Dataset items
——————
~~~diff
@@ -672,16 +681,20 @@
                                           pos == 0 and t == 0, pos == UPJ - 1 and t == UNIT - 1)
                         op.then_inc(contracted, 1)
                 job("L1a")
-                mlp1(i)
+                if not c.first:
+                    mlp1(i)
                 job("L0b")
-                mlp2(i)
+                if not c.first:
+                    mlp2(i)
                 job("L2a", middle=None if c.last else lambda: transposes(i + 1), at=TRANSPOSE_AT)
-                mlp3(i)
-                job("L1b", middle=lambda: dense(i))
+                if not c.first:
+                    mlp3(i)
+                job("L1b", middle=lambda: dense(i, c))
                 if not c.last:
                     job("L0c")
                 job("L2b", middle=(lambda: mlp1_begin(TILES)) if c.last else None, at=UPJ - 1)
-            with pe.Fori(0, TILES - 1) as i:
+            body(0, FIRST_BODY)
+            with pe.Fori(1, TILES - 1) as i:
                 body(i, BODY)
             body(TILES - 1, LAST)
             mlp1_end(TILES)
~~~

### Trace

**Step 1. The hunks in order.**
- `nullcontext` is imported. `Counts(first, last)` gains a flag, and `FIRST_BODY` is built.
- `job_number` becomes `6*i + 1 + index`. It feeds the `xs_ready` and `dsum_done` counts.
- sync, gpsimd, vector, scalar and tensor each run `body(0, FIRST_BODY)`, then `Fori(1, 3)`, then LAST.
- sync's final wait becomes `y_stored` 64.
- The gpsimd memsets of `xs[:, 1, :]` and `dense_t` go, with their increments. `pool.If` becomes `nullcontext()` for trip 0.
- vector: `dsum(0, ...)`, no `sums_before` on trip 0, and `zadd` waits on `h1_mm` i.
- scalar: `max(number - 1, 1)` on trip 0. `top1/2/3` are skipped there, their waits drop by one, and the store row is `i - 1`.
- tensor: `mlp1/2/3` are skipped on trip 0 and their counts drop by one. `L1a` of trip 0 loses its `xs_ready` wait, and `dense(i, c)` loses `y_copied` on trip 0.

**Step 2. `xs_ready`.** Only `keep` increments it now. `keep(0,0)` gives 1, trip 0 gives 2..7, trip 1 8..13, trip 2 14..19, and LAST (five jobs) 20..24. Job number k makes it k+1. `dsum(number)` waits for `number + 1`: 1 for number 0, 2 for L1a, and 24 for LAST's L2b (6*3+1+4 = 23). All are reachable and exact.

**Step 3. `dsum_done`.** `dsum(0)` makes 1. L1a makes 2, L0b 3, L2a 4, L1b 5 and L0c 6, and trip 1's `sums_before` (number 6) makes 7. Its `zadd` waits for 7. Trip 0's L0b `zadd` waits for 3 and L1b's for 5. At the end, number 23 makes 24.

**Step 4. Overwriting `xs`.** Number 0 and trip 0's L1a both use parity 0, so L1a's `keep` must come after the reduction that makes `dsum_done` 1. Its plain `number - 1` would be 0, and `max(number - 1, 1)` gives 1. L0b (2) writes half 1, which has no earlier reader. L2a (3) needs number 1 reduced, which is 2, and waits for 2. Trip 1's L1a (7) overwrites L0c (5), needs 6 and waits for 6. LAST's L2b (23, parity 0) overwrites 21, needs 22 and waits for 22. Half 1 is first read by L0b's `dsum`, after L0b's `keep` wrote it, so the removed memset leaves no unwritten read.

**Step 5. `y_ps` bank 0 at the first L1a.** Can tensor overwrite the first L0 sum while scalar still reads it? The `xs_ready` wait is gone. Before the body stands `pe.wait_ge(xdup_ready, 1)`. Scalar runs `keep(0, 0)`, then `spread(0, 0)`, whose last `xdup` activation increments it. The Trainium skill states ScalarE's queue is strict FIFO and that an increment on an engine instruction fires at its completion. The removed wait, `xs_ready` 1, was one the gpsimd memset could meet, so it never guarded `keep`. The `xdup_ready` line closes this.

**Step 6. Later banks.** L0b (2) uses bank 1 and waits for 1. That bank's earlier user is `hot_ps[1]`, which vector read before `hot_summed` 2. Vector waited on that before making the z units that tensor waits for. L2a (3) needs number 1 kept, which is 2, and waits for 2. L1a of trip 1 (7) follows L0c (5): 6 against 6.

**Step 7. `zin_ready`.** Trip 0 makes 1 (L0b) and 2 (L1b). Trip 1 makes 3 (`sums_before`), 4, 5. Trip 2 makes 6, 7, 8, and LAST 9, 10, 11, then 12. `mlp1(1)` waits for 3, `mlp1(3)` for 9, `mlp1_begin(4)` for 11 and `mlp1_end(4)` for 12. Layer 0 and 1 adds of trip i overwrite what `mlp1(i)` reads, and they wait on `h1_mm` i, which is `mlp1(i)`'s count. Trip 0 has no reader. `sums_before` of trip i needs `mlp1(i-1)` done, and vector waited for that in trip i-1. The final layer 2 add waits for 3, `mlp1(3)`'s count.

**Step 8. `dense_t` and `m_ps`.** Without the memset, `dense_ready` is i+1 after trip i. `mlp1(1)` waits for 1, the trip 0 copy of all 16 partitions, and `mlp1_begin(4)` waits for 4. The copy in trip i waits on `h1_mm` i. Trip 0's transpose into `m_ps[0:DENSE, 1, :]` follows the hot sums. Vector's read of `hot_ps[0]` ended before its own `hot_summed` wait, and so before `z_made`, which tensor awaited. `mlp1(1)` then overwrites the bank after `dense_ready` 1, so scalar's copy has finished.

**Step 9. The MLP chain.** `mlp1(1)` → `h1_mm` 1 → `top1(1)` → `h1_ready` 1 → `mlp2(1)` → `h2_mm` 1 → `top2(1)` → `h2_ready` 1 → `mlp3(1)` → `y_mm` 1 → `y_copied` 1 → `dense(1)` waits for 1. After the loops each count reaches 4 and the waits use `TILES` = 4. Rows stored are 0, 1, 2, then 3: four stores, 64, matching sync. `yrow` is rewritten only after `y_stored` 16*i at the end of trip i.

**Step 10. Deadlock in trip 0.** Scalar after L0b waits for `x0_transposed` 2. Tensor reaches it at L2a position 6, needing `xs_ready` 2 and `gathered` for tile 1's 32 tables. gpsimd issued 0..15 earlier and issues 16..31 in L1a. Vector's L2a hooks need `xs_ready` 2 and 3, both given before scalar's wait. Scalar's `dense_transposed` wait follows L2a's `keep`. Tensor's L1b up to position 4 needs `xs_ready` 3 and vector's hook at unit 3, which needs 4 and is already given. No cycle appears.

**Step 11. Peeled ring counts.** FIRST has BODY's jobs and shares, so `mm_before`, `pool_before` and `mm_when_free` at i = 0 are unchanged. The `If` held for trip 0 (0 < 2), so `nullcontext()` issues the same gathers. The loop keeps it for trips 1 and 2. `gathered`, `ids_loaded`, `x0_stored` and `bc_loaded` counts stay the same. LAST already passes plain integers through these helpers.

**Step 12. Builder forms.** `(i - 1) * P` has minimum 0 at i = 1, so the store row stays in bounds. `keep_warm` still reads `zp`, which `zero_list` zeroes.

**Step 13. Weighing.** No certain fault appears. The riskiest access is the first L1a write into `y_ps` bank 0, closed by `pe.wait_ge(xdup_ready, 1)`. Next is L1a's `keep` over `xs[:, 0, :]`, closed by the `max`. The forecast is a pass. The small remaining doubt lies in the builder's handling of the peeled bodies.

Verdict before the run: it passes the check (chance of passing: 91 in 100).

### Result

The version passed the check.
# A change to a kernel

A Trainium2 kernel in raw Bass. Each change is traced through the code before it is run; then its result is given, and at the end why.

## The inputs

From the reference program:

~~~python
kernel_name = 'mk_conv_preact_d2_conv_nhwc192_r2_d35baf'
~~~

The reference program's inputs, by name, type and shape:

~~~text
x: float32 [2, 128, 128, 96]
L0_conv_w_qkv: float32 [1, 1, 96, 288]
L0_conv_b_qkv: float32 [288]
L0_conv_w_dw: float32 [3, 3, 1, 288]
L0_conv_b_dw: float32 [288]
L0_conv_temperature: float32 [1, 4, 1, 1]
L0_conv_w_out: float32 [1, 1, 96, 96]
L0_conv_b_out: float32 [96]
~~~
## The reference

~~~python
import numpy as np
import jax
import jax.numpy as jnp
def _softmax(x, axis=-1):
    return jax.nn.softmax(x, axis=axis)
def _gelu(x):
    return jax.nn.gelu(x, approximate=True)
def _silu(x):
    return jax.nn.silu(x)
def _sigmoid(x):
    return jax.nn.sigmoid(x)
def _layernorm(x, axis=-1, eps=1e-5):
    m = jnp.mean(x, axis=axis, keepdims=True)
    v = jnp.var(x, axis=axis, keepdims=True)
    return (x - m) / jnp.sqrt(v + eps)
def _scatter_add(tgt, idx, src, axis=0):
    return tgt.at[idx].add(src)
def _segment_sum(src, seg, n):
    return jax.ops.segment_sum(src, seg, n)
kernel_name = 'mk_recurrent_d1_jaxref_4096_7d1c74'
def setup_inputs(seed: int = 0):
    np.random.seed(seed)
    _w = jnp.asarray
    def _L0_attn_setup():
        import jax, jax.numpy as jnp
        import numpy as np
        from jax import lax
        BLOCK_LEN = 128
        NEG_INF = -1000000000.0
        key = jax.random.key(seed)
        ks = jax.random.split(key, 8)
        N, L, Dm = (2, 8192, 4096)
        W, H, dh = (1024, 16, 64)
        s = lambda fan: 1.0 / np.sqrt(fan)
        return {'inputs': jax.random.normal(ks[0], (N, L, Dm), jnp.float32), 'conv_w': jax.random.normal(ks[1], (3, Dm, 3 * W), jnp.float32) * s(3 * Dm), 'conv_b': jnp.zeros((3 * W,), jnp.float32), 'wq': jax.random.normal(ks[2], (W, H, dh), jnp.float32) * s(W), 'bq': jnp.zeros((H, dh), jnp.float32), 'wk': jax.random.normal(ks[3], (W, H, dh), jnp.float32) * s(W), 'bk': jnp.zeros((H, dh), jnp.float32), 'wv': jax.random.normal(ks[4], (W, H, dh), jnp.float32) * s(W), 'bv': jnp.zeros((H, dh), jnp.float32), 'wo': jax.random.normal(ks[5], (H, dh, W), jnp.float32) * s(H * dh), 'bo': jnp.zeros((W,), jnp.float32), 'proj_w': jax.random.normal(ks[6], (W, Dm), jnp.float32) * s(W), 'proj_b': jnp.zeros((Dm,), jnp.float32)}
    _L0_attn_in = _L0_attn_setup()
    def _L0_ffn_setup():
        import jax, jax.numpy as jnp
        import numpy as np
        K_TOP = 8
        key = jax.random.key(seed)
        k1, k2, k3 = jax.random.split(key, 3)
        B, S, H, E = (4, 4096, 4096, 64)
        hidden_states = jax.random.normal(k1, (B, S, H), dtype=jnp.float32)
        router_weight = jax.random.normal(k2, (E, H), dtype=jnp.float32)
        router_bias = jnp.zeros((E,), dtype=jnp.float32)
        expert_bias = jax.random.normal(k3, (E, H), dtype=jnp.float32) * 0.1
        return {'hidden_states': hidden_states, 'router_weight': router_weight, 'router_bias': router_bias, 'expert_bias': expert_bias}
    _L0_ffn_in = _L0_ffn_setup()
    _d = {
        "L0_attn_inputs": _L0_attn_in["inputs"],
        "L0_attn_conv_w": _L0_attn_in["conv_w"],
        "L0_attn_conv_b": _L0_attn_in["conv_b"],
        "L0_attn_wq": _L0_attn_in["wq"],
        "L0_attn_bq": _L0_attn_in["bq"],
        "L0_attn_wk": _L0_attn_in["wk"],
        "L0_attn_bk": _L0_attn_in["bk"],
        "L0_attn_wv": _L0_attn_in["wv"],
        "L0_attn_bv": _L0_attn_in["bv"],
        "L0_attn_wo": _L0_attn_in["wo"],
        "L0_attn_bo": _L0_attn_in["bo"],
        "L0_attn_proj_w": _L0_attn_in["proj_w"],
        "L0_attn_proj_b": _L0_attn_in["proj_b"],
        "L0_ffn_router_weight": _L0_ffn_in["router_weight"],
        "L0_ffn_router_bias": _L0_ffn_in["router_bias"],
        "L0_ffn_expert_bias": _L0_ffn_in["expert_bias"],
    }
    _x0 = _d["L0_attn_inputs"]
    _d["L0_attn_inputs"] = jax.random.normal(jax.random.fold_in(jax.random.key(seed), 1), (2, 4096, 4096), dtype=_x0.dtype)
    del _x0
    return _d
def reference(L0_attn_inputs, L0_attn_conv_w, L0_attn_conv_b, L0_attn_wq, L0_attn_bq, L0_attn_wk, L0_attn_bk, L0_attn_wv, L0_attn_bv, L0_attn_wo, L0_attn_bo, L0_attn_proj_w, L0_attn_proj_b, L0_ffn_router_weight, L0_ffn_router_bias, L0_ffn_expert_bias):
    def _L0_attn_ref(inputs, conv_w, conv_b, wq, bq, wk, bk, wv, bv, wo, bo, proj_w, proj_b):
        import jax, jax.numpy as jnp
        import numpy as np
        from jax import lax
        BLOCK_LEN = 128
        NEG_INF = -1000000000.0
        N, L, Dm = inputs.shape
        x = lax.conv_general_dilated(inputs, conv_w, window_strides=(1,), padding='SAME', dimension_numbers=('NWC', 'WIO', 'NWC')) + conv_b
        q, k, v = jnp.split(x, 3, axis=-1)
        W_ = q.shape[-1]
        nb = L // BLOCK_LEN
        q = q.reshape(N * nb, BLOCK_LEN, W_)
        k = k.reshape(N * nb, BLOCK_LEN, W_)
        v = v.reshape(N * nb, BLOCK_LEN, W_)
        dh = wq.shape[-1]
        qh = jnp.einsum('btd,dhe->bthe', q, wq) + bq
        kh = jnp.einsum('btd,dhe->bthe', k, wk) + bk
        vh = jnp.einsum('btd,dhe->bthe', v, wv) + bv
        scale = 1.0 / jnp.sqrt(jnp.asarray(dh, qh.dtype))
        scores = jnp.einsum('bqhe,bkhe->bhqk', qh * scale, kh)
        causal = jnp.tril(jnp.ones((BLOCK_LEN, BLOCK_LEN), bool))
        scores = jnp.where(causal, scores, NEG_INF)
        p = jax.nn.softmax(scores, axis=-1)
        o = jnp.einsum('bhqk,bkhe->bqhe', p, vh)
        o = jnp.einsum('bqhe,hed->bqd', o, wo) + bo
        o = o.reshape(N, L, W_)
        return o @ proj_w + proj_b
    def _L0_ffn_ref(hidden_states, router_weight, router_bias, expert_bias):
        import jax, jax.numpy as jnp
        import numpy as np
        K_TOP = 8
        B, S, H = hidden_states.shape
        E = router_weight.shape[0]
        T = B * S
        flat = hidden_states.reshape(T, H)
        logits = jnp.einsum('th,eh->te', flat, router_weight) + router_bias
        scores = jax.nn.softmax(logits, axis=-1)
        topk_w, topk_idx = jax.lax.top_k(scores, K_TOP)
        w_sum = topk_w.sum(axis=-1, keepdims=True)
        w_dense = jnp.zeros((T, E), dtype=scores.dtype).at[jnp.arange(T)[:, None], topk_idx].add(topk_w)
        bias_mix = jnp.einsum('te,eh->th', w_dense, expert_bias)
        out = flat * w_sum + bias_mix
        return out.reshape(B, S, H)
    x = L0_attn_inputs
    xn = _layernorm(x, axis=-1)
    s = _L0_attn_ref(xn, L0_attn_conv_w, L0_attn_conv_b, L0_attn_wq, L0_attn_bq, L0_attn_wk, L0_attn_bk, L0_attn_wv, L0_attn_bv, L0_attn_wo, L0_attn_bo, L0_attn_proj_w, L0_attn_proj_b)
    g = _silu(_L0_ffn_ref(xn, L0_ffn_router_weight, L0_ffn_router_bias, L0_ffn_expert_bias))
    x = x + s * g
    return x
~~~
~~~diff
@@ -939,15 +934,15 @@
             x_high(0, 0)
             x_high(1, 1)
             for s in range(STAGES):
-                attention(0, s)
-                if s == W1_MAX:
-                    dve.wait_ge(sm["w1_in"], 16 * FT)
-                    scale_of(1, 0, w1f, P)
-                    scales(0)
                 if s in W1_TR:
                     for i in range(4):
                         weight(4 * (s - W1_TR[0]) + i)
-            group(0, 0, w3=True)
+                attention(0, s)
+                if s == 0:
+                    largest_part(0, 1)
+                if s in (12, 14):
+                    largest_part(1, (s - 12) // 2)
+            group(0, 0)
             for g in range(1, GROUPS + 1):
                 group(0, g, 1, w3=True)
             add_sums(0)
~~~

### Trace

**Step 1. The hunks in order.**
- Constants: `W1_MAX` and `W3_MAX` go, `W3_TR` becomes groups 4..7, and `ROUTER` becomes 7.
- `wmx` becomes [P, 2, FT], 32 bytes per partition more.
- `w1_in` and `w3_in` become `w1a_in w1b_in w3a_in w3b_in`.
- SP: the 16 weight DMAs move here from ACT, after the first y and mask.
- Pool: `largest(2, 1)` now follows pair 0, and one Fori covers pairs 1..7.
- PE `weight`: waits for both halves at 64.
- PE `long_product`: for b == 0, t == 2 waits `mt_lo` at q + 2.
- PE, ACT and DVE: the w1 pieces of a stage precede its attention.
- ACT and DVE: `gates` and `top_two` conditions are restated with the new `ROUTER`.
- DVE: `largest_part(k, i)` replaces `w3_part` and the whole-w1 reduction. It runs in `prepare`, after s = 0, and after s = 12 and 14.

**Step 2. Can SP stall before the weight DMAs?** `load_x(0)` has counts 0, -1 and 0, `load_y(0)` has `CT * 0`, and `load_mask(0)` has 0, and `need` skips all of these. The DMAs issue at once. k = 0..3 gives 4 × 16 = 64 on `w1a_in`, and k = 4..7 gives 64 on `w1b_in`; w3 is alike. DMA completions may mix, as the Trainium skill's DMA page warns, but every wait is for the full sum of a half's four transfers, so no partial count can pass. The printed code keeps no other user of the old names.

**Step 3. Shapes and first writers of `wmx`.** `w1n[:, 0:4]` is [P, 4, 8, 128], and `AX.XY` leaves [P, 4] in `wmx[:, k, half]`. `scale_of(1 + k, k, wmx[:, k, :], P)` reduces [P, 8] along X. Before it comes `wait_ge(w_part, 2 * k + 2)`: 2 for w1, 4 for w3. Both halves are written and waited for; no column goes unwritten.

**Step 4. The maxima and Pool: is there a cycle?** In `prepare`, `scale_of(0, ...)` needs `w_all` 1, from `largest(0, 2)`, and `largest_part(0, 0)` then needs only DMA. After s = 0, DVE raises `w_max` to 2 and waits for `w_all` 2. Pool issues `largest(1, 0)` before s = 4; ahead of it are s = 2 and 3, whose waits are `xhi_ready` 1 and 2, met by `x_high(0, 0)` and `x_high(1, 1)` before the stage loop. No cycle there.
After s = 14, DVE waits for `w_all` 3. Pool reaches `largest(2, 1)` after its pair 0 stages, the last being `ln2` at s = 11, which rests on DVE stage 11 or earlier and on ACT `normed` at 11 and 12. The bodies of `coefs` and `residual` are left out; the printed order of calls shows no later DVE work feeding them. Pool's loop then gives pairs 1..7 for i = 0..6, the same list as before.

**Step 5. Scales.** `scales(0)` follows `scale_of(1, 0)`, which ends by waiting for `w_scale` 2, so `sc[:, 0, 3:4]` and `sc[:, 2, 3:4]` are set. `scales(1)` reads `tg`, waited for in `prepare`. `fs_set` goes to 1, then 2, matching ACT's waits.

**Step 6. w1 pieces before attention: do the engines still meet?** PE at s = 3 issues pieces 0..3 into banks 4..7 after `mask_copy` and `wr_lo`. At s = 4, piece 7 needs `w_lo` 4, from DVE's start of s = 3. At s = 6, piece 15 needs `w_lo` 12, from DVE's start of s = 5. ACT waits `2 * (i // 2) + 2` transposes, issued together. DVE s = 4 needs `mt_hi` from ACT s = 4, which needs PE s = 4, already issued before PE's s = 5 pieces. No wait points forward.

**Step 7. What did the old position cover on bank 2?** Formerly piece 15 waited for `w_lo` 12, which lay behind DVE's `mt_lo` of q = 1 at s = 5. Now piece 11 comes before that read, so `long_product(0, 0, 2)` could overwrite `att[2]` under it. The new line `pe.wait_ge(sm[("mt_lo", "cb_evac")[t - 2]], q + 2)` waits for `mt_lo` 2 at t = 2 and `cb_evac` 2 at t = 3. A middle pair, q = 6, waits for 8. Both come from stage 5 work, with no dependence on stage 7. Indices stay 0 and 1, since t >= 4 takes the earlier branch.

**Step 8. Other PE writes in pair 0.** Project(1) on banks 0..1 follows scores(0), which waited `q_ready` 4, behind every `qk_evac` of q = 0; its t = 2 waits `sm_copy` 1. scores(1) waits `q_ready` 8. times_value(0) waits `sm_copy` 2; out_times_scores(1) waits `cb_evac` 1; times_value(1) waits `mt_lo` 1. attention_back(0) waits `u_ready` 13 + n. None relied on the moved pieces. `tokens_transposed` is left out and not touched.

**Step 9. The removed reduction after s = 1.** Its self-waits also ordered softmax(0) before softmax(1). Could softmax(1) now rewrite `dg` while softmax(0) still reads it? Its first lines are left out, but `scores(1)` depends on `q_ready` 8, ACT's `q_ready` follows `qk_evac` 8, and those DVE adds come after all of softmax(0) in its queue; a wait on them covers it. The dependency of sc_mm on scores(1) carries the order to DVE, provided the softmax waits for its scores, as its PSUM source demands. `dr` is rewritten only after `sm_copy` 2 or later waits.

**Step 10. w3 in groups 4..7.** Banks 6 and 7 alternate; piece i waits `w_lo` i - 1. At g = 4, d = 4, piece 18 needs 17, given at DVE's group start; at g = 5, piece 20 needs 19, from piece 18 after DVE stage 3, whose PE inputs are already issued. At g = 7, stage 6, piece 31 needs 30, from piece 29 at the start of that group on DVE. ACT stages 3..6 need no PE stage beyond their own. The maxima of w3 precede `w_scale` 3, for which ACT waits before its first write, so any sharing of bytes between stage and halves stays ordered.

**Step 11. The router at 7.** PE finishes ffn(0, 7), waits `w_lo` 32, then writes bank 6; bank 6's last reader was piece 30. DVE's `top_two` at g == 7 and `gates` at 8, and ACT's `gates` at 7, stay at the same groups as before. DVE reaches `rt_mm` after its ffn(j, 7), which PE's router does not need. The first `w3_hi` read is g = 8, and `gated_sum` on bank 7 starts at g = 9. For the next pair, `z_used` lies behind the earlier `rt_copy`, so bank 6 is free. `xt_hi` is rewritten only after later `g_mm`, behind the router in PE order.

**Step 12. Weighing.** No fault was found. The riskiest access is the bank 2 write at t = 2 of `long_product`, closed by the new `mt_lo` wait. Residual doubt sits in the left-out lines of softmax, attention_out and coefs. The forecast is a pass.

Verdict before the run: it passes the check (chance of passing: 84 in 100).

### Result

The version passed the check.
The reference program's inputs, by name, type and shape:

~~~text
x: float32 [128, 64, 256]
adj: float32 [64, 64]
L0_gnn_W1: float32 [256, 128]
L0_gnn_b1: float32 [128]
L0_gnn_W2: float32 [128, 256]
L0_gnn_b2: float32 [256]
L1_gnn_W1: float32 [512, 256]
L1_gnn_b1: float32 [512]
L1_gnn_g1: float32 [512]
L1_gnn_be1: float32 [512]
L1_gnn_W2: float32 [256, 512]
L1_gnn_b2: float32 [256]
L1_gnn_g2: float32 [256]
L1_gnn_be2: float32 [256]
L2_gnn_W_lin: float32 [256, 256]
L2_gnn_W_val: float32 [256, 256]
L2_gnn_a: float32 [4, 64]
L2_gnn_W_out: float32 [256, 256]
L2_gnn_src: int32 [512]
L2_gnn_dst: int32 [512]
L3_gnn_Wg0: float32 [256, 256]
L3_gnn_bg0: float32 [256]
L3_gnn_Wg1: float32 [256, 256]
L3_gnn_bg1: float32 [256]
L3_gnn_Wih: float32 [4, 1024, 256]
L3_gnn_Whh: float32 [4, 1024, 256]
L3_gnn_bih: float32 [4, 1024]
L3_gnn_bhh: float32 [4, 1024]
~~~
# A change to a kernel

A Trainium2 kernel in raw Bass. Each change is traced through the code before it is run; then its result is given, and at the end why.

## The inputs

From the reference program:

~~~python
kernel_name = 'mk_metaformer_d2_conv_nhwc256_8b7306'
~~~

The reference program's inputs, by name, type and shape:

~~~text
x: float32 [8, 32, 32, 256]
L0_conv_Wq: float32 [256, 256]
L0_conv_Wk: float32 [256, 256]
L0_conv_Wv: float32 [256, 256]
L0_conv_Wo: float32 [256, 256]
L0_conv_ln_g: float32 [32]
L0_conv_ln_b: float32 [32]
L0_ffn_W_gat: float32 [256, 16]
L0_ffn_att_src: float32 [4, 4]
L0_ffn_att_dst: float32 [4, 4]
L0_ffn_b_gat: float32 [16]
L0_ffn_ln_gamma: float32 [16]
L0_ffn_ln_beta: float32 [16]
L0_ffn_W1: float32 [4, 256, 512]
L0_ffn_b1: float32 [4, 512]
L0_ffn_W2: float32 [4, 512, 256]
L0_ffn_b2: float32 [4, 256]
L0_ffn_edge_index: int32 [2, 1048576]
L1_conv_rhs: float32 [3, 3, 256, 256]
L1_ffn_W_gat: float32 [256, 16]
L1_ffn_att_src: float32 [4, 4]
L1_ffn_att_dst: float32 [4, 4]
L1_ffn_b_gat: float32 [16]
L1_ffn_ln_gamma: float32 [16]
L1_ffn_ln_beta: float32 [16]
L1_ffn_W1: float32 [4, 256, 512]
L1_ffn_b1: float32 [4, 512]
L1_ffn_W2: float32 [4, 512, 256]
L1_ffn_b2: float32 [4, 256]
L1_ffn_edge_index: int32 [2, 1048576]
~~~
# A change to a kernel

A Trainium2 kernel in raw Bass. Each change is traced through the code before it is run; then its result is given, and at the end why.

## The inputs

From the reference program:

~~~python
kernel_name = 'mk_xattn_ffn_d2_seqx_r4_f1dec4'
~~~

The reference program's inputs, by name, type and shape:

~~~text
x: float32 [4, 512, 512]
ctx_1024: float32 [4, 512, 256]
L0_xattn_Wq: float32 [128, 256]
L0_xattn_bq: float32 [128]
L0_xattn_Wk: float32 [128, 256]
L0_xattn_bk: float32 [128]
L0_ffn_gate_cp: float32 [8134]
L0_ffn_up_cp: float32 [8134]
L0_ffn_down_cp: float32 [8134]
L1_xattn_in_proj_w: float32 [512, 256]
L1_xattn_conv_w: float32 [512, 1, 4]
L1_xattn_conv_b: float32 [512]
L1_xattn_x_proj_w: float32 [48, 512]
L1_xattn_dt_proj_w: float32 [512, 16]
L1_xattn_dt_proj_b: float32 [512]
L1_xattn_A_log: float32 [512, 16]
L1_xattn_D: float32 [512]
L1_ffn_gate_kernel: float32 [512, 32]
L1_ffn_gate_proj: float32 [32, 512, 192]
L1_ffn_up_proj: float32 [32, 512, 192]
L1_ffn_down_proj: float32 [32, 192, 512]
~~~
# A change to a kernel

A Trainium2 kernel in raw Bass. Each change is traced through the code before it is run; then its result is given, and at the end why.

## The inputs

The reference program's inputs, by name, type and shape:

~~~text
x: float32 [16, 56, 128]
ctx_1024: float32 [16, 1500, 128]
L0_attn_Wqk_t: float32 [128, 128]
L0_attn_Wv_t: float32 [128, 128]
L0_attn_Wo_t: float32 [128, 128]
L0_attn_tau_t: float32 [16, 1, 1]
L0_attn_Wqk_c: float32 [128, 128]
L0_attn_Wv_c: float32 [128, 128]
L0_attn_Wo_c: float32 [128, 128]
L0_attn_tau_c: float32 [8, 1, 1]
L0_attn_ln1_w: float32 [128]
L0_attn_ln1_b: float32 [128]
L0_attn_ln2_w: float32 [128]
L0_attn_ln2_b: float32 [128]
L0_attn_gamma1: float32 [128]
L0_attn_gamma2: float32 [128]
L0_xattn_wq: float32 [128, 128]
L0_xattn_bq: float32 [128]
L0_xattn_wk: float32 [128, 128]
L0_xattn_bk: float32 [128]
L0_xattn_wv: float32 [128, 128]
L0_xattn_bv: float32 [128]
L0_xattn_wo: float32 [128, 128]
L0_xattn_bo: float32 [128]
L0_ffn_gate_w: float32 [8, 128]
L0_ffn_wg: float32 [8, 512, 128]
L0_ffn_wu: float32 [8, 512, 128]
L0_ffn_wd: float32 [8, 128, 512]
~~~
——————
*EXERCISE REQUIREMENTS*. Given the records above, return exactly the lines starting at the line containing "a flag, and" and ending at the line containing "- sync, gpsimd, vector, scalar", including both.

*SOLUTION*.
- `nullcontext` is imported. `Counts(first, last)` gains a flag, and `FIRST_BODY` is built.
- `job_number` becomes `6*i + 1 + index`. It feeds the `xs_ready` and `dsum_done` counts.
- sync, gpsimd, vector, scalar and tensor each run `body(0, FIRST_BODY)`, then `Fori(1, 3)`, then LAST.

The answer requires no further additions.